> **PROBLEM TO SOLVE**:
Given the records below, would you repeat exactly the lines that begin at the one containing "L[:, :, :], ACT.Exp).then_inc(wexp_ready.sem, 1)" and end at the one containing "exp_gate(it)", inclusive?

(Beginning of EXERCISE INPUT)

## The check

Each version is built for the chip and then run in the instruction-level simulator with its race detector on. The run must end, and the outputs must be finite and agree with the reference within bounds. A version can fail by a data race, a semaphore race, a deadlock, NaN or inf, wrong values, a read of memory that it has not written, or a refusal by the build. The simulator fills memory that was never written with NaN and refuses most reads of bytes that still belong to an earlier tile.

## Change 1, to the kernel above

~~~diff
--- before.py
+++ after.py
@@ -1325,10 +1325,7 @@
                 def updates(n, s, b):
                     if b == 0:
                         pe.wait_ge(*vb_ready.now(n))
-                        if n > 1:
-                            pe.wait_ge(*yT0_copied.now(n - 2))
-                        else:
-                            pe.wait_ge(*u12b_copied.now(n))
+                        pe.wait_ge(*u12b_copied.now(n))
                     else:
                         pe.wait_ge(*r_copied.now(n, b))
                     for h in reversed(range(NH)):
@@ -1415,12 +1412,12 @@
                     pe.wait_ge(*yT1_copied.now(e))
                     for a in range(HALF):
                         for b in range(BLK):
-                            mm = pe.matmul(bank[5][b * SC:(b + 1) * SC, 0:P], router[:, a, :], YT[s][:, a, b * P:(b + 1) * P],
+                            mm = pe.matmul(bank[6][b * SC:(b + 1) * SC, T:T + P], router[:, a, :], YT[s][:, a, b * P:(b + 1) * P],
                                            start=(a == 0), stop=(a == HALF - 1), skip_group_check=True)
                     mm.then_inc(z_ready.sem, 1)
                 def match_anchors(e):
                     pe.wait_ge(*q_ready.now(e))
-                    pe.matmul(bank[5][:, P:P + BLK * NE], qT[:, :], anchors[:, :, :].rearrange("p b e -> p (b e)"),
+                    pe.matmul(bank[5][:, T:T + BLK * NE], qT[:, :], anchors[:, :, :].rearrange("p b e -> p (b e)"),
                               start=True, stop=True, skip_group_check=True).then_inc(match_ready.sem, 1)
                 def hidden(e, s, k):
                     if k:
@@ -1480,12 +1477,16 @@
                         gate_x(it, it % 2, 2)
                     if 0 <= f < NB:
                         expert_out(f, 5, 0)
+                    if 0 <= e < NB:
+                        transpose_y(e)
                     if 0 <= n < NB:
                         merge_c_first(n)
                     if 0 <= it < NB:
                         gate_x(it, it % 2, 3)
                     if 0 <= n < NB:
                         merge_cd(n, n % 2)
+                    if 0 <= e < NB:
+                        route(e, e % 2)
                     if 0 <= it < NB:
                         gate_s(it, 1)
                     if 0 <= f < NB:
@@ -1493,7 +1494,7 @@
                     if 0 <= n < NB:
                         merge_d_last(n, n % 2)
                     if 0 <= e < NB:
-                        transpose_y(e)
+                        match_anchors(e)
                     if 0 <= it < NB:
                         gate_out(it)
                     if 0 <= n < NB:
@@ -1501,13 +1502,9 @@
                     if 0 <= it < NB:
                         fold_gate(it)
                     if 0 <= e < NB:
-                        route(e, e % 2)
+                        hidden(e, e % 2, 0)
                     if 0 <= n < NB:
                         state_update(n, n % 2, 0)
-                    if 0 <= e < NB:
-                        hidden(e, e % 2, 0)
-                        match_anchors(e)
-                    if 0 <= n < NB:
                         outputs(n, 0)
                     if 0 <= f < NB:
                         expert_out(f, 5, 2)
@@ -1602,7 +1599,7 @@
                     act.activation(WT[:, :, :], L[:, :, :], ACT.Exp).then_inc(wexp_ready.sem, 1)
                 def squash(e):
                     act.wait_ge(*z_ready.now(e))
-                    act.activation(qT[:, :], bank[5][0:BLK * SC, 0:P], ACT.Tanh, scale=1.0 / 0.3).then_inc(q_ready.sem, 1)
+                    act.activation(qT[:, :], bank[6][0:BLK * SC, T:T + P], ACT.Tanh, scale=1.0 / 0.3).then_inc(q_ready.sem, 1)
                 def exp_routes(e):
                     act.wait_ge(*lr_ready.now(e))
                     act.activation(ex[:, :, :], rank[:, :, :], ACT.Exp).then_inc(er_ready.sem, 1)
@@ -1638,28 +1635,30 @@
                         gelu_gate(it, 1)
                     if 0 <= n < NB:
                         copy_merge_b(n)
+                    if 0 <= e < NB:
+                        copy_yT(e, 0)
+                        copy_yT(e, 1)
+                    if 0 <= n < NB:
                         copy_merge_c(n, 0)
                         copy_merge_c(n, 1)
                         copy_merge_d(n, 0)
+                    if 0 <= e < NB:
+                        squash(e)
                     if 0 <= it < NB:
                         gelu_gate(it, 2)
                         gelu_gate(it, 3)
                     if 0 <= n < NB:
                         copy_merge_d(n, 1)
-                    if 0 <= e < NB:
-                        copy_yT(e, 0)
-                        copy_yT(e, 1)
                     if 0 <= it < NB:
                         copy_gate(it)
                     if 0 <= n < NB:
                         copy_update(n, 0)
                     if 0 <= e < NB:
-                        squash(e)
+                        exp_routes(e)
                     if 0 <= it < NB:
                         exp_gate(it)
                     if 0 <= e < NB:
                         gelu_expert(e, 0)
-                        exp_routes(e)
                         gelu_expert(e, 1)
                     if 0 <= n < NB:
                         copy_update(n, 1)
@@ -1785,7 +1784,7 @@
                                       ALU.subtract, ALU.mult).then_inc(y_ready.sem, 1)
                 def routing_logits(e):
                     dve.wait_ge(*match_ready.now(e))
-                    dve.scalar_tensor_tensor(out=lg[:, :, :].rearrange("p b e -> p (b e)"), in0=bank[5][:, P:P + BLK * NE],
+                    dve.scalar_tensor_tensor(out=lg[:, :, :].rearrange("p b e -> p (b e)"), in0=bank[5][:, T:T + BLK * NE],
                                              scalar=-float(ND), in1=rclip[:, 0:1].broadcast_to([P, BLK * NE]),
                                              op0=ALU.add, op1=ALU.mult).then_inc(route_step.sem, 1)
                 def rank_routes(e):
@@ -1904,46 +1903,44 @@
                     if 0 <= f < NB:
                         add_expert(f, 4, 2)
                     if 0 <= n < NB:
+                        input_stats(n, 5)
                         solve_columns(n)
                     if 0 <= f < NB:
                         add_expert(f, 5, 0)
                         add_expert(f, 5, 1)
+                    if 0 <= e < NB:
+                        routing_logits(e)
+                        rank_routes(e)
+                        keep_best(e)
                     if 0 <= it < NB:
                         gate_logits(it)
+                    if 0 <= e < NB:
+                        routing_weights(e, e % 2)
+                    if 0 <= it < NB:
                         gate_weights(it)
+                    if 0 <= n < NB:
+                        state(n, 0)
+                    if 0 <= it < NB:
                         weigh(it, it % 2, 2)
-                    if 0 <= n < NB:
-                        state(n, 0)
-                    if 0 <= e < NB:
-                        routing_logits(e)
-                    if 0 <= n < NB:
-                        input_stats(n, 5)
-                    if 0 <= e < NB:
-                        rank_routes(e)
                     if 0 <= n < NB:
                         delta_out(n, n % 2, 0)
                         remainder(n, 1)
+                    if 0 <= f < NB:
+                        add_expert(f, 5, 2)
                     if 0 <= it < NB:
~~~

(End of EXERCISE INPUT)

> **TASK SOLUTION**:
                     act.activation(WT[:, :, :], L[:, :, :], ACT.Exp).then_inc(wexp_ready.sem, 1)
                 def squash(e):
                     act.wait_ge(*z_ready.now(e))
-                    act.activation(qT[:, :], bank[5][0:BLK * SC, 0:P], ACT.Tanh, scale=1.0 / 0.3).then_inc(q_ready.sem, 1)
+                    act.activation(qT[:, :], bank[6][0:BLK * SC, T:T + P], ACT.Tanh, scale=1.0 / 0.3).then_inc(q_ready.sem, 1)
                 def exp_routes(e):
                     act.wait_ge(*lr_ready.now(e))
                     act.activation(ex[:, :, :], rank[:, :, :], ACT.Exp).then_inc(er_ready.sem, 1)
@@ -1638,28 +1635,30 @@
                         gelu_gate(it, 1)
                     if 0 <= n < NB:
                         copy_merge_b(n)
+                    if 0 <= e < NB:
+                        copy_yT(e, 0)
+                        copy_yT(e, 1)
+                    if 0 <= n < NB:
                         copy_merge_c(n, 0)
                         copy_merge_c(n, 1)
                         copy_merge_d(n, 0)
+                    if 0 <= e < NB:
+                        squash(e)
                     if 0 <= it < NB:
                         gelu_gate(it, 2)
                         gelu_gate(it, 3)
                     if 0 <= n < NB:
                         copy_merge_d(n, 1)
-                    if 0 <= e < NB:
-                        copy_yT(e, 0)
-                        copy_yT(e, 1)
                     if 0 <= it < NB:
                         copy_gate(it)
                     if 0 <= n < NB:
                         copy_update(n, 0)
                     if 0 <= e < NB:
-                        squash(e)
+                        exp_routes(e)
                     if 0 <= it < NB:
                         exp_gate(it)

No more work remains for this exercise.